Taking this into account, pre-tax loss amounted to $60.9m, compared to $35.7m. Inspired paid $400,000 and despite benefitting from $5.8m in other income, including $5.5m from actuarial gains on its pension plan, comprehensive loss for the half jumped from $38.4m in 2020 to $54.7m.

Looking at the second quarter, revenue in the three months to 30 June reached $41.5m, up 166.0% on last year, with service revenue hiking 145.1% to $37.5m and product sales 1,233.3% to $4.0m.

Breaking this down by product, gaming revenue reached $16.2m, helped by the reopening of retail locations after novel coronavirus (Covid-19) closures, virtual sports revenue hit $8.2m, interactive revenue $5.8m and leisure revenue, also boosted by retail, $11.3m.

Last year’s closure periods meant service and product sales costs were up, while Inspired also saw selling, general and administrative expenses more than double from $12.2m to $28.5m.

Acquisition and integration costs were just $100,000 and depreciation and amortisation $11.9m, meaning operating loss improved from $13.9m to $9.7m and adjusted EBITDA jumped 289.3% to $8.0m.

However, after accounting for $33.8m in other costs, including $22.2m in interest expense and $10.5m in change in fair value of warrant liability, loss before tax widened from $26.2m last year to $43.8m.

Inspired paid $300,000 in income tax and while it received $1.2m in other income, it ended the quarter with a comprehensive loss of $42.6m, compared to $35.0m in 2020.

Executive chairman Lorne Weil said despite the loss, Inspired was pleased with its second-quarter performance, adding that the reopening of retail will help the business moving forward.

“We are pleased with our second quarter results as the majority of our retail businesses steadily reopened throughout the quarter and our interactive business built upon its momentum coming into the quarter to continue its rapid growth trajectory,” Weil said.

“From what we have seen in July and so far in August, this momentum in the interactive business has continued—leading to record-level revenues in July, notwithstanding the reopening of retail customers during the quarter—while our retail businesses appear to have rebounded quickly to roughly pre-Covid levels, as we had forecasted.”

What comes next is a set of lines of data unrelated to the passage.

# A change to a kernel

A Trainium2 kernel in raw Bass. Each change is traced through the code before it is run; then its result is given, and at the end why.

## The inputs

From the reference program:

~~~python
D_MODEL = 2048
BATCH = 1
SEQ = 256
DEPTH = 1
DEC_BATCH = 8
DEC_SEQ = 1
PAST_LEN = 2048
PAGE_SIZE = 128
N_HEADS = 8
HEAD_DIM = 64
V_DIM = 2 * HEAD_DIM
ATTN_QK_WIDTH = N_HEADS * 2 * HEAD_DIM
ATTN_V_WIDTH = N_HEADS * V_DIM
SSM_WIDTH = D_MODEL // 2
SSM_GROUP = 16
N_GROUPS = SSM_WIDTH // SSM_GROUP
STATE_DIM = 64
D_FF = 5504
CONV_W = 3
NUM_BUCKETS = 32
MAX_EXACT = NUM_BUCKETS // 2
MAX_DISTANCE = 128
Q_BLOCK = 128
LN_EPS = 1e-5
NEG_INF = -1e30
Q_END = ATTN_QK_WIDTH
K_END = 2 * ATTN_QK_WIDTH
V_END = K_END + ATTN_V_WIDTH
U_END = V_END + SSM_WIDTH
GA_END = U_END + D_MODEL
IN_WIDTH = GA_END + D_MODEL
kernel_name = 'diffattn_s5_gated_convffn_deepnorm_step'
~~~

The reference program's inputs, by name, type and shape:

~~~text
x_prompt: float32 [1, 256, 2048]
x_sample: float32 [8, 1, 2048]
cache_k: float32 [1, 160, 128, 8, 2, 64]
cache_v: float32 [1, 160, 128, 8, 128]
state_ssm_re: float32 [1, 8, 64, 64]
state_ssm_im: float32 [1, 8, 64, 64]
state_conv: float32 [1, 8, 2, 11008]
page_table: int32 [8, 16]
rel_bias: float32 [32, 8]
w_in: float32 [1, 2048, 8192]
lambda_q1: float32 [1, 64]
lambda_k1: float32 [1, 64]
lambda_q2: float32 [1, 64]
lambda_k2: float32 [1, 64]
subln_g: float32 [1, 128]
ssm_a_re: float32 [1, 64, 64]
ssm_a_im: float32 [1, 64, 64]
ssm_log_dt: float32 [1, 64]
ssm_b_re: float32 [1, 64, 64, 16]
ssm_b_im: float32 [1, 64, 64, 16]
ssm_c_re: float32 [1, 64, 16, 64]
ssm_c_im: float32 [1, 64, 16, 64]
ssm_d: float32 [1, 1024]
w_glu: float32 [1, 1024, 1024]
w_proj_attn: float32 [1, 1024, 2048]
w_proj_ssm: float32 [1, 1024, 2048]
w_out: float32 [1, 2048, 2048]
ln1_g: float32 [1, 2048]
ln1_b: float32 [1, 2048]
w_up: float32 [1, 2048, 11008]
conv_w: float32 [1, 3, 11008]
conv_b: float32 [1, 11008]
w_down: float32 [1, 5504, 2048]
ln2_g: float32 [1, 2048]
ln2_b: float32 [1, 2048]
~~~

Weil also referenced Inspired’s advancements in North America, saying this area of the business remains a “key driver of growth opportunities”.

“We see the North American online gaming and betting markets as significant opportunities, and we believe we are well positioned in these markets,” Weil said. “We launched our first games into Michigan in the second quarter and North America has now become our second largest Interactive market, with further opportunities as we continue to reach full deployment across Michigan and New Jersey and seek to benefit from opportunities with several additional states.”